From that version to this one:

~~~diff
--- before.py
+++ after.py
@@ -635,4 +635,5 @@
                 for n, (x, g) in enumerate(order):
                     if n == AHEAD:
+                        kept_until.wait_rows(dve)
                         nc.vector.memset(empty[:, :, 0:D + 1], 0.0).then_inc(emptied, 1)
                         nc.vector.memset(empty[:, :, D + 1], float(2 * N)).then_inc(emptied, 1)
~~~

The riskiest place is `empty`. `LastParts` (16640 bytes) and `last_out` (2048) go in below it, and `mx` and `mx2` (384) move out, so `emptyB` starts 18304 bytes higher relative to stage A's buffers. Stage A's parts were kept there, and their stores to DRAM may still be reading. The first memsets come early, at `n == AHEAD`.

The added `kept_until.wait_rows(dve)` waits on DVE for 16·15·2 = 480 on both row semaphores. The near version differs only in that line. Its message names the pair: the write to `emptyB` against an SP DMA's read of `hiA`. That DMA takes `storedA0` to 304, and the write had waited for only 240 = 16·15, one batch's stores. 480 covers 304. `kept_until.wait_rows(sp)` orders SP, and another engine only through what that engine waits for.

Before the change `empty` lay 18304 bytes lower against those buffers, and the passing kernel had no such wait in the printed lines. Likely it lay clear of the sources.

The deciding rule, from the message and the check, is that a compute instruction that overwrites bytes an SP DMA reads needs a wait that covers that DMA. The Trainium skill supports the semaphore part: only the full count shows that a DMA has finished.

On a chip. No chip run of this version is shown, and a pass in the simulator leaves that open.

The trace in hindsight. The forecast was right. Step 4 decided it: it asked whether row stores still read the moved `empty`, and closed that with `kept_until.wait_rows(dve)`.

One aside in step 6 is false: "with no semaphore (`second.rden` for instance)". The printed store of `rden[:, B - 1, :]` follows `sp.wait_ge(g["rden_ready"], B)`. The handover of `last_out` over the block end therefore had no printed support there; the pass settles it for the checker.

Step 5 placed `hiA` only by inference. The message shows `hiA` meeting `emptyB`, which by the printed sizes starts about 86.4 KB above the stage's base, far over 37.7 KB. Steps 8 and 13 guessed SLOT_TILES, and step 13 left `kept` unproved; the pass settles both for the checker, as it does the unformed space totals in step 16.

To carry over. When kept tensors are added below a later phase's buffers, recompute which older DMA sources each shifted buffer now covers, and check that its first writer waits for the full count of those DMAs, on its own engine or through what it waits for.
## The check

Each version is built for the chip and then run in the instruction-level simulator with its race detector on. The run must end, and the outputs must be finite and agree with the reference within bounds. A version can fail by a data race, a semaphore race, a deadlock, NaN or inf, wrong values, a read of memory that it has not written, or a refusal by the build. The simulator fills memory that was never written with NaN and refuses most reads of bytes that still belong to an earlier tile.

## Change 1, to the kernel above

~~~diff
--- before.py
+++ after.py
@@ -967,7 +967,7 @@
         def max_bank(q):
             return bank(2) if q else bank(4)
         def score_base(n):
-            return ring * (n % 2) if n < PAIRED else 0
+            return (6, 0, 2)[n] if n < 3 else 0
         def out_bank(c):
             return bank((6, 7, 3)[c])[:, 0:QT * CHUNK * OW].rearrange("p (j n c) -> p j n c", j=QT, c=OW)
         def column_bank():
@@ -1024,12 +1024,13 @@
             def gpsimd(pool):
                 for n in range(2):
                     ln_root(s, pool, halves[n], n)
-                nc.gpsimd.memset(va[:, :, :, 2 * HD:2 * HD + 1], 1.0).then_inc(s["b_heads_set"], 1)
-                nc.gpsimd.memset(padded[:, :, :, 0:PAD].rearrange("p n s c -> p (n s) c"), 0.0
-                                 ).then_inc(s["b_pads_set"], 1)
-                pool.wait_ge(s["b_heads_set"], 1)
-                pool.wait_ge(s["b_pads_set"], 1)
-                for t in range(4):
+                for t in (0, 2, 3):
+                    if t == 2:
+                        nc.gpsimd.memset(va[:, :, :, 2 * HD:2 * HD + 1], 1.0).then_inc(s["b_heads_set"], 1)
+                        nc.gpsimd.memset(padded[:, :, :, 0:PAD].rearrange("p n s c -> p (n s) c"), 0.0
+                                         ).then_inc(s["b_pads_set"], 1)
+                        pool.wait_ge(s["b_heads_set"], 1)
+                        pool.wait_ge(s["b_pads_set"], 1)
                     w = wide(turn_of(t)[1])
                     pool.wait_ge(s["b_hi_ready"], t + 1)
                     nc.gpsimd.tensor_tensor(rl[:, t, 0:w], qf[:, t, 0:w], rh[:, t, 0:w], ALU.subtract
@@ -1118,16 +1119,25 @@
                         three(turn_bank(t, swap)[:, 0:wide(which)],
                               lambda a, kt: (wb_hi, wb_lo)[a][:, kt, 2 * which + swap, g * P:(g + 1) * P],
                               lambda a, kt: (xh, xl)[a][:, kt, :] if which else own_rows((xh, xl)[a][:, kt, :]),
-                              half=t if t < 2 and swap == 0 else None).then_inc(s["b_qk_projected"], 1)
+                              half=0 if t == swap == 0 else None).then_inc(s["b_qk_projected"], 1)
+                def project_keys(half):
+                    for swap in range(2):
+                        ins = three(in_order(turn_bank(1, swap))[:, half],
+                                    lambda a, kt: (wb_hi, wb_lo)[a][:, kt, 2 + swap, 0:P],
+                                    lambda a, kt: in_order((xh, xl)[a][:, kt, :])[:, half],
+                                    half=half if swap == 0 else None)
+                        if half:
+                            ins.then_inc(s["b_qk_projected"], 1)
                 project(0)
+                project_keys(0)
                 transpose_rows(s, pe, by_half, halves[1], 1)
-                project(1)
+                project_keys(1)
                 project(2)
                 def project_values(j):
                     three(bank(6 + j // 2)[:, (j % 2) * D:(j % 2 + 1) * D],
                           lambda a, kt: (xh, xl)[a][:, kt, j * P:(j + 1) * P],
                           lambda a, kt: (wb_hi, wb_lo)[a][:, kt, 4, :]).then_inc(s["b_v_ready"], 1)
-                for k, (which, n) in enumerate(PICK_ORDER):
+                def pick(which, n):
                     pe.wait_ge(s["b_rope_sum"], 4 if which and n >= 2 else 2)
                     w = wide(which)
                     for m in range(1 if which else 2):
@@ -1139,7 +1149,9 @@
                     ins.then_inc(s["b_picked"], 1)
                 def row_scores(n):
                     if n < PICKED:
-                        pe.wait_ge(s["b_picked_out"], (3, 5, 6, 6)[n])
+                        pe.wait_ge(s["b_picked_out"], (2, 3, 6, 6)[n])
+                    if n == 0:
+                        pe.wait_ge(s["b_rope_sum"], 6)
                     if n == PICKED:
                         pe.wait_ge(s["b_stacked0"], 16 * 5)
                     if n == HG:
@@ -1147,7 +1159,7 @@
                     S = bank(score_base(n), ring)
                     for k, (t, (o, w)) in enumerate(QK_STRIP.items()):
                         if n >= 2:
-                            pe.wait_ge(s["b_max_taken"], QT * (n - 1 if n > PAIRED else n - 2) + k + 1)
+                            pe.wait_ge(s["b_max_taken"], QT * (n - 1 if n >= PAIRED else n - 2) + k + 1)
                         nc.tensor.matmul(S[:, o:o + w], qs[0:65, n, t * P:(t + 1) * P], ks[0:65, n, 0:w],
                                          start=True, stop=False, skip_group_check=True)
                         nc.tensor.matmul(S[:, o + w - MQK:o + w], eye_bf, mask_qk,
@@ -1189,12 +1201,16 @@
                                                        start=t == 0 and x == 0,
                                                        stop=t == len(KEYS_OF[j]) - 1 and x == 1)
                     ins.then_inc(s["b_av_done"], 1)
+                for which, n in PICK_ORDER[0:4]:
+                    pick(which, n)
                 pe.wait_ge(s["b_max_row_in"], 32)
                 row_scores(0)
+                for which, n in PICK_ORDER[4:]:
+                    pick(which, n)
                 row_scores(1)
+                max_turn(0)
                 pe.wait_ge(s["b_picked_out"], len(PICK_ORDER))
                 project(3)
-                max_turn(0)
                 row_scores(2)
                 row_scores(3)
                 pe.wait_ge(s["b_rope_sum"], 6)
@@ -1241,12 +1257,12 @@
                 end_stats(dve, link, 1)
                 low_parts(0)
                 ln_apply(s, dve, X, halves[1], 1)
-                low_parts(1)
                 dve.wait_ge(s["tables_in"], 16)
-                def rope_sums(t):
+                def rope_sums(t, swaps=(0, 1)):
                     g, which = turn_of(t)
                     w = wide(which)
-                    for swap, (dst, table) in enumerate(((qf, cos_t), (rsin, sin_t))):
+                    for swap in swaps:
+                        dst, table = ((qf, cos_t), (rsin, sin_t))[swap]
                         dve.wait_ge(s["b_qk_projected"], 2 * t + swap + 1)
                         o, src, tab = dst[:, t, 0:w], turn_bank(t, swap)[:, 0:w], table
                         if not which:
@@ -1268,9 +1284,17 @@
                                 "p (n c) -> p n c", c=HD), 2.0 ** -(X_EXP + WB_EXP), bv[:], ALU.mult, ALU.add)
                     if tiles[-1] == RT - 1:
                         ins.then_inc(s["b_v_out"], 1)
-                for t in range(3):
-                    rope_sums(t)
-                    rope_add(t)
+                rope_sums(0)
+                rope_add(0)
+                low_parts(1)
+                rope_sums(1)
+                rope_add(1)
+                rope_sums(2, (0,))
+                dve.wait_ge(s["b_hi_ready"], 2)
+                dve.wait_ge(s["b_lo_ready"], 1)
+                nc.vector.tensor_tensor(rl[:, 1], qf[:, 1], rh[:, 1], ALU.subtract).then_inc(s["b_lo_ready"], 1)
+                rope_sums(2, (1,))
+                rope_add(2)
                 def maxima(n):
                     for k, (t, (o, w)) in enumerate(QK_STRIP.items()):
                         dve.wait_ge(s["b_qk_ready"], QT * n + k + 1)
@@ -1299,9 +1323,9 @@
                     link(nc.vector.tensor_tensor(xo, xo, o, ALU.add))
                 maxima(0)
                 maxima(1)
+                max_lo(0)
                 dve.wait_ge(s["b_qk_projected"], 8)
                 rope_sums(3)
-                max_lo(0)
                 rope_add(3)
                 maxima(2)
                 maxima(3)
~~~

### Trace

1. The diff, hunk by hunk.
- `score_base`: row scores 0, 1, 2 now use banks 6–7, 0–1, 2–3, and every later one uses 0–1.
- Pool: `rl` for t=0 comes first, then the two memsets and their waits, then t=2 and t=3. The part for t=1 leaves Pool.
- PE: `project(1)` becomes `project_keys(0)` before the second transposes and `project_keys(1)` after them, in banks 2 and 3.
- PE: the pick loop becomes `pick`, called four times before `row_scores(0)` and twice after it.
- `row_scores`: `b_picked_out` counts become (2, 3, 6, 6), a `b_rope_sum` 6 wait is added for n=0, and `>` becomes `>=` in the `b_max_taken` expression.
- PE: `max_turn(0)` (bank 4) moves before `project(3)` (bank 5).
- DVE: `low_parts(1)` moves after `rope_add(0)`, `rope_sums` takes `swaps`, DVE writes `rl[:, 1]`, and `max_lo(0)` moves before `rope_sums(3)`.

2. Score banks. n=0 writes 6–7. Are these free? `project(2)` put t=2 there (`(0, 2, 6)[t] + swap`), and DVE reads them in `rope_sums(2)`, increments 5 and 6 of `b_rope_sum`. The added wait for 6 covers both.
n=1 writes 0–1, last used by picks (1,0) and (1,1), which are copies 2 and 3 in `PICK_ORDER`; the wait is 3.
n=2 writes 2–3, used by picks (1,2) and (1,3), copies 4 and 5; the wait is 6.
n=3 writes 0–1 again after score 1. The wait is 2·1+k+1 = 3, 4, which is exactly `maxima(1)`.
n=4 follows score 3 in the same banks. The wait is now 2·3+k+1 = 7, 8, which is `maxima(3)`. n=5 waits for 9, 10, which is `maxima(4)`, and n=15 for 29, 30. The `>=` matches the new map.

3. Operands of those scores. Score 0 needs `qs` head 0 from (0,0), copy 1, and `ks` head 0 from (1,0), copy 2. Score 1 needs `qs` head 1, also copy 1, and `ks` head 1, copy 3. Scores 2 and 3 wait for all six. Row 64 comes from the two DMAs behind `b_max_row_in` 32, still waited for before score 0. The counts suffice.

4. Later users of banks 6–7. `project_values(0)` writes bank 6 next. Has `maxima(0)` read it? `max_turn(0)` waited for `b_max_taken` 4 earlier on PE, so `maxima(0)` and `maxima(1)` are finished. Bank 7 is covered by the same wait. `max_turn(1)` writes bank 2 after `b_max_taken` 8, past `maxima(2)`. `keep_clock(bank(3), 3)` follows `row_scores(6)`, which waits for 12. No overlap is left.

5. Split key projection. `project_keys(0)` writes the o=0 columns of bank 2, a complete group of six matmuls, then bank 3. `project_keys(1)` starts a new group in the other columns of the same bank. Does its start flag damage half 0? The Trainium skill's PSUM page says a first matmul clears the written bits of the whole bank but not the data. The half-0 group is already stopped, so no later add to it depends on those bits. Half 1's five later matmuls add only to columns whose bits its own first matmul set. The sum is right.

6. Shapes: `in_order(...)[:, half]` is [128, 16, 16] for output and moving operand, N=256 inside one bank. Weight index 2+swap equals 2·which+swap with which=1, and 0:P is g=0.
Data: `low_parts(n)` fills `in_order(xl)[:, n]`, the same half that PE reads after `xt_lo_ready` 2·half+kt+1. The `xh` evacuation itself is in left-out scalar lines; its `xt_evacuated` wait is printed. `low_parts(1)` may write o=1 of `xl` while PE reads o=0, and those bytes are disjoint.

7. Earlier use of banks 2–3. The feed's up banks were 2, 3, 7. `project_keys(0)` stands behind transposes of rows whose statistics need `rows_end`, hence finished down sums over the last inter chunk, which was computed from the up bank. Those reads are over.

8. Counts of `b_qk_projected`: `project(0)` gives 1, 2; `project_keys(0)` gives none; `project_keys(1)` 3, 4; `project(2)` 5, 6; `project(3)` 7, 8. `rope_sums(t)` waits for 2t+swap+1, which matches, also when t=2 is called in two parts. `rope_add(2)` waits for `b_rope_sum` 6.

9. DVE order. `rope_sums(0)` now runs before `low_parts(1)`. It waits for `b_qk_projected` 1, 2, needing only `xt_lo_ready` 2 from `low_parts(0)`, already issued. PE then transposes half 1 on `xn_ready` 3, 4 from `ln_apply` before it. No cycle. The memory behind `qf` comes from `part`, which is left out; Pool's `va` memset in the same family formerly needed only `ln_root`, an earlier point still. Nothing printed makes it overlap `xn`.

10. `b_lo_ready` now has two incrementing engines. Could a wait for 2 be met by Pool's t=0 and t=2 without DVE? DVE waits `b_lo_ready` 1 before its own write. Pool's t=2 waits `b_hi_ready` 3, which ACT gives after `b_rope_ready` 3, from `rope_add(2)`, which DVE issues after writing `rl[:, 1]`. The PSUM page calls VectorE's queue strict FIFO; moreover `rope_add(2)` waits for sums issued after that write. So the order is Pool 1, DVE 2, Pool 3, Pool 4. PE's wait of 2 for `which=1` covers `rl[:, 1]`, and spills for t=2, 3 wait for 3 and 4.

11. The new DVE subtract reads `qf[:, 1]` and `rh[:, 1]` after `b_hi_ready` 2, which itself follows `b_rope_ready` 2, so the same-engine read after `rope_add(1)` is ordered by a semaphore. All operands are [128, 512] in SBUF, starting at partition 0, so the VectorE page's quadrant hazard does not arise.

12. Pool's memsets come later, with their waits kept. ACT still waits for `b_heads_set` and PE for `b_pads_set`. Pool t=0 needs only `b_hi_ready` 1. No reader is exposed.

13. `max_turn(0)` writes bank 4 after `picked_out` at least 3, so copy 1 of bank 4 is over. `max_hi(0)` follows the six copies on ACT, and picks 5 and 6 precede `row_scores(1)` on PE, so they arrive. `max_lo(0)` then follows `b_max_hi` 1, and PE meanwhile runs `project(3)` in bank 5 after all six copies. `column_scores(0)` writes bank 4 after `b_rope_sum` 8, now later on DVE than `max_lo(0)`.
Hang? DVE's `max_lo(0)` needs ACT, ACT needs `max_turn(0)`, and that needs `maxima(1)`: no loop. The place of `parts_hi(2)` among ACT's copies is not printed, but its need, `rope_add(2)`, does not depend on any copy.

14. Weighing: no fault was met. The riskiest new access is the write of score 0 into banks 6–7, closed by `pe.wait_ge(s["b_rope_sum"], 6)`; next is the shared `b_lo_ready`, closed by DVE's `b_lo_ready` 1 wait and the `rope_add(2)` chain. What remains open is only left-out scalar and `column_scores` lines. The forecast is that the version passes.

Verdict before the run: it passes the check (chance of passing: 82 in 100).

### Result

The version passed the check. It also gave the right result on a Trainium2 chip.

————

What this task involves: Across the listing above, report every line where "sources" occurs.

Exercise output:
Before the change `empty` lay 18304 bytes lower against those buffers, and the passing kernel had no such wait in the printed lines. Likely it lay clear of the sources.
To carry over. When kept tensors are added below a later phase's buffers, recompute which older DMA sources each shifted buffer now covers, and check that its first writer waits for the full count of those DMAs, on its own engine or through what it waits for.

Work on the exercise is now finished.